▸ EXERCISE OBJECTIVE
Set out exactly every line of the entries below, starting at the line that holds "182144, two slots." and stopping after the line that holds "g. DVE does".

▸ Collection entries
================================

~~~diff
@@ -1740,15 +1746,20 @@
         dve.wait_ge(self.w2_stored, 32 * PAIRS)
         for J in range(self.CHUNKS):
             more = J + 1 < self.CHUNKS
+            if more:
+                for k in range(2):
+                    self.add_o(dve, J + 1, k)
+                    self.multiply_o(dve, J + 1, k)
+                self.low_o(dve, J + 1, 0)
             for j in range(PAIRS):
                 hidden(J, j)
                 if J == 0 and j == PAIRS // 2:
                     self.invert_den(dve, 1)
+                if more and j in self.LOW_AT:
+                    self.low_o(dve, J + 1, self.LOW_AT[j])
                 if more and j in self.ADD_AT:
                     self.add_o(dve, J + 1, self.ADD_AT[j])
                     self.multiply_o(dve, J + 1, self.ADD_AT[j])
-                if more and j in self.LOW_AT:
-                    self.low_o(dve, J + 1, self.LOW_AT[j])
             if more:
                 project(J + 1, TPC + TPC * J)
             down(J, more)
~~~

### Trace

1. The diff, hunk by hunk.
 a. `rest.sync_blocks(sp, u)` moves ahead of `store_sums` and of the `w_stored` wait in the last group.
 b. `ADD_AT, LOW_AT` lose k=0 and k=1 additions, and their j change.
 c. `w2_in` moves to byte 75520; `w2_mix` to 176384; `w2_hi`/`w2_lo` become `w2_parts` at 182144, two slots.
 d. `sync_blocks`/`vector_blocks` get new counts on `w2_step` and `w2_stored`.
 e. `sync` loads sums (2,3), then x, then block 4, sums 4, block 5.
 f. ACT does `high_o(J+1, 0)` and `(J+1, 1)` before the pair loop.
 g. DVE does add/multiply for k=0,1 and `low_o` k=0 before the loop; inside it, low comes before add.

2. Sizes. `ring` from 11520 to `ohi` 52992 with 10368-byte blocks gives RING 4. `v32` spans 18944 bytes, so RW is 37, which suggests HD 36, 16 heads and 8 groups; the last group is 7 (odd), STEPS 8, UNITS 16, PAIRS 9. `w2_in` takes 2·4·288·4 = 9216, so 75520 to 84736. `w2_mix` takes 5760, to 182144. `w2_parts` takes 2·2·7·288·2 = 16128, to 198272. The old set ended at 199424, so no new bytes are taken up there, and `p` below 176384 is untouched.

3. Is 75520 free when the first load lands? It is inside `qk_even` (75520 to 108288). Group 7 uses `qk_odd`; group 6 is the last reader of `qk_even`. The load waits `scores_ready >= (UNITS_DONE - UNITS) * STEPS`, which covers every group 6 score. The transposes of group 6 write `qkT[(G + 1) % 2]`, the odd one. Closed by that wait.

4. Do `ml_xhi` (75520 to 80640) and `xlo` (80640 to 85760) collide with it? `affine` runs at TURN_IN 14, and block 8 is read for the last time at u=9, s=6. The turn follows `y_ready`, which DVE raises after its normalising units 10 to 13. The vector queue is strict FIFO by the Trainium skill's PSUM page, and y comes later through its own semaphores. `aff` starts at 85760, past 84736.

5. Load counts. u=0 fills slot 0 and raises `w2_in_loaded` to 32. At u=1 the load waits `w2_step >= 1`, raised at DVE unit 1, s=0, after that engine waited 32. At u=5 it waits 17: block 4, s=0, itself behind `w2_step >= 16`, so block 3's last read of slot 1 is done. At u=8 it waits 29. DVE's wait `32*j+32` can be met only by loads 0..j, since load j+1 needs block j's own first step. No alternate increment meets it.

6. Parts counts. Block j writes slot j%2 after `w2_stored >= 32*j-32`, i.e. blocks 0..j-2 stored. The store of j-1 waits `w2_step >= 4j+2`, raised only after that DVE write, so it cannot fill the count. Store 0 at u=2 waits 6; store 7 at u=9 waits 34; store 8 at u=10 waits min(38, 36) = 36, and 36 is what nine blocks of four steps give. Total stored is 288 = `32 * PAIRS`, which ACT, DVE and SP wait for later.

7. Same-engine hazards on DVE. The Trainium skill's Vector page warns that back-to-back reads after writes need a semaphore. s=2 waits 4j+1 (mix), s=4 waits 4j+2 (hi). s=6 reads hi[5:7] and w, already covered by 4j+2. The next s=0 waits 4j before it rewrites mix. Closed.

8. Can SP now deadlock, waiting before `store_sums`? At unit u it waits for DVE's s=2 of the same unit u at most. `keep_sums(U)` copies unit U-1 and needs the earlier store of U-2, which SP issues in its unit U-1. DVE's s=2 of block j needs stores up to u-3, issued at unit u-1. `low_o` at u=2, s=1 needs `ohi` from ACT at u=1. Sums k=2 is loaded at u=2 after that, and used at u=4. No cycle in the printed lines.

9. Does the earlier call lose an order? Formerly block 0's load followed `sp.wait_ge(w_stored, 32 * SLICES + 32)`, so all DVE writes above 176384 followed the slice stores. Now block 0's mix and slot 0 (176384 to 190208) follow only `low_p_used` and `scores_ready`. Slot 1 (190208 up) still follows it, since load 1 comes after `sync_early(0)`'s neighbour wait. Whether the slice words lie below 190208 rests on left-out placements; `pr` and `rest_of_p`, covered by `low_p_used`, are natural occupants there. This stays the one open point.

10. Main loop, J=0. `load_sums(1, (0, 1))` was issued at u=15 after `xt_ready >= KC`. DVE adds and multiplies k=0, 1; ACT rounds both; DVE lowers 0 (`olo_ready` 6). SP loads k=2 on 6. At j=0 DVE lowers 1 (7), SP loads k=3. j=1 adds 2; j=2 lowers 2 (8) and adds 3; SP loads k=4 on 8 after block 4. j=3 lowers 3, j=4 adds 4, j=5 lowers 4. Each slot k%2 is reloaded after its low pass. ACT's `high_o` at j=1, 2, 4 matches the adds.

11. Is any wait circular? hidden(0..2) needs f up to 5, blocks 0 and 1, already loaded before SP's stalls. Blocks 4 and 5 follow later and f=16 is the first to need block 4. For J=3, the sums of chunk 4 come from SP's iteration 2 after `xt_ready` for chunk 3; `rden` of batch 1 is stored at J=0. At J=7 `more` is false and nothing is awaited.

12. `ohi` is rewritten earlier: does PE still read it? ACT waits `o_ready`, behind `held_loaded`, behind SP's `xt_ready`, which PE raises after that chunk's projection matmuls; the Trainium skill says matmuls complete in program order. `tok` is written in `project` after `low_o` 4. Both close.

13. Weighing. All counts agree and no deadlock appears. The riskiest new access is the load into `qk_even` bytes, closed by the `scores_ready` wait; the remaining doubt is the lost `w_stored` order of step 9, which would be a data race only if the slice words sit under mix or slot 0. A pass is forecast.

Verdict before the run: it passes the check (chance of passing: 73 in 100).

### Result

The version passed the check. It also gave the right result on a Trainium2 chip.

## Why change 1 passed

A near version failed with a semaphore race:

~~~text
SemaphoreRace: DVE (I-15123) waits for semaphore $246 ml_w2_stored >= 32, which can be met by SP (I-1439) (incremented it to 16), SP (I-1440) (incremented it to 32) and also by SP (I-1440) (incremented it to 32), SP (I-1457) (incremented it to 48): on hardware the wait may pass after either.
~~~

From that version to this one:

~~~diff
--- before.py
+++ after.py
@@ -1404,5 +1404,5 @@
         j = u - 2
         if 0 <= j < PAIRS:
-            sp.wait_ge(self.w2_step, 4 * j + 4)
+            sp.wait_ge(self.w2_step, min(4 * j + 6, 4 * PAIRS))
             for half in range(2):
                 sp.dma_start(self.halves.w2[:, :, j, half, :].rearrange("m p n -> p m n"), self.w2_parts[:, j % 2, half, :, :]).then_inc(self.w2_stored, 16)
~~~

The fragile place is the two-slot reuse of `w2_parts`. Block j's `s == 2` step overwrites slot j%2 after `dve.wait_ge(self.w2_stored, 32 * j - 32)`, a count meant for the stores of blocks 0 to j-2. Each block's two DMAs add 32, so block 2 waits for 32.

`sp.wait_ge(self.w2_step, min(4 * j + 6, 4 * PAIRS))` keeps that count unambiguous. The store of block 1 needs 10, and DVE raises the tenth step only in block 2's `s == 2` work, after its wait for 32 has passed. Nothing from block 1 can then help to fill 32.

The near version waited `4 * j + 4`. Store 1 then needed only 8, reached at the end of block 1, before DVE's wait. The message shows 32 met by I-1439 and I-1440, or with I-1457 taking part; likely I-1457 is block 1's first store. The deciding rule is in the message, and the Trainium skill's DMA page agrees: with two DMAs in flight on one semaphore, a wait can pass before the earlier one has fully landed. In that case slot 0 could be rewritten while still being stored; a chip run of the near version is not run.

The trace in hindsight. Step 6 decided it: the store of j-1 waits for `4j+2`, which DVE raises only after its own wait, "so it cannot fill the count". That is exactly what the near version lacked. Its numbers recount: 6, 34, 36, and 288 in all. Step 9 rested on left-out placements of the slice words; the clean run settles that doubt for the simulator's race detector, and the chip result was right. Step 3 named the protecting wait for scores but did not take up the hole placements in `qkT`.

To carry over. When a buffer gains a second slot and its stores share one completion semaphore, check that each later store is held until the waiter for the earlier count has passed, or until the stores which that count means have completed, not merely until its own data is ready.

================================

▸ EXERCISE SOLUTION
 c. `w2_in` moves to byte 75520; `w2_mix` to 176384; `w2_hi`/`w2_lo` become `w2_parts` at 182144, two slots.
 d. `sync_blocks`/`vector_blocks` get new counts on `w2_step` and `w2_stored`.
 e. `sync` loads sums (2,3), then x, then block 4, sums 4, block 5.
 f. ACT does `high_o(J+1, 0)` and `(J+1, 1)` before the pair loop.
 g. DVE does add/multiply for k=0,1 and `low_o` k=0 before the loop; inside it, low comes before add.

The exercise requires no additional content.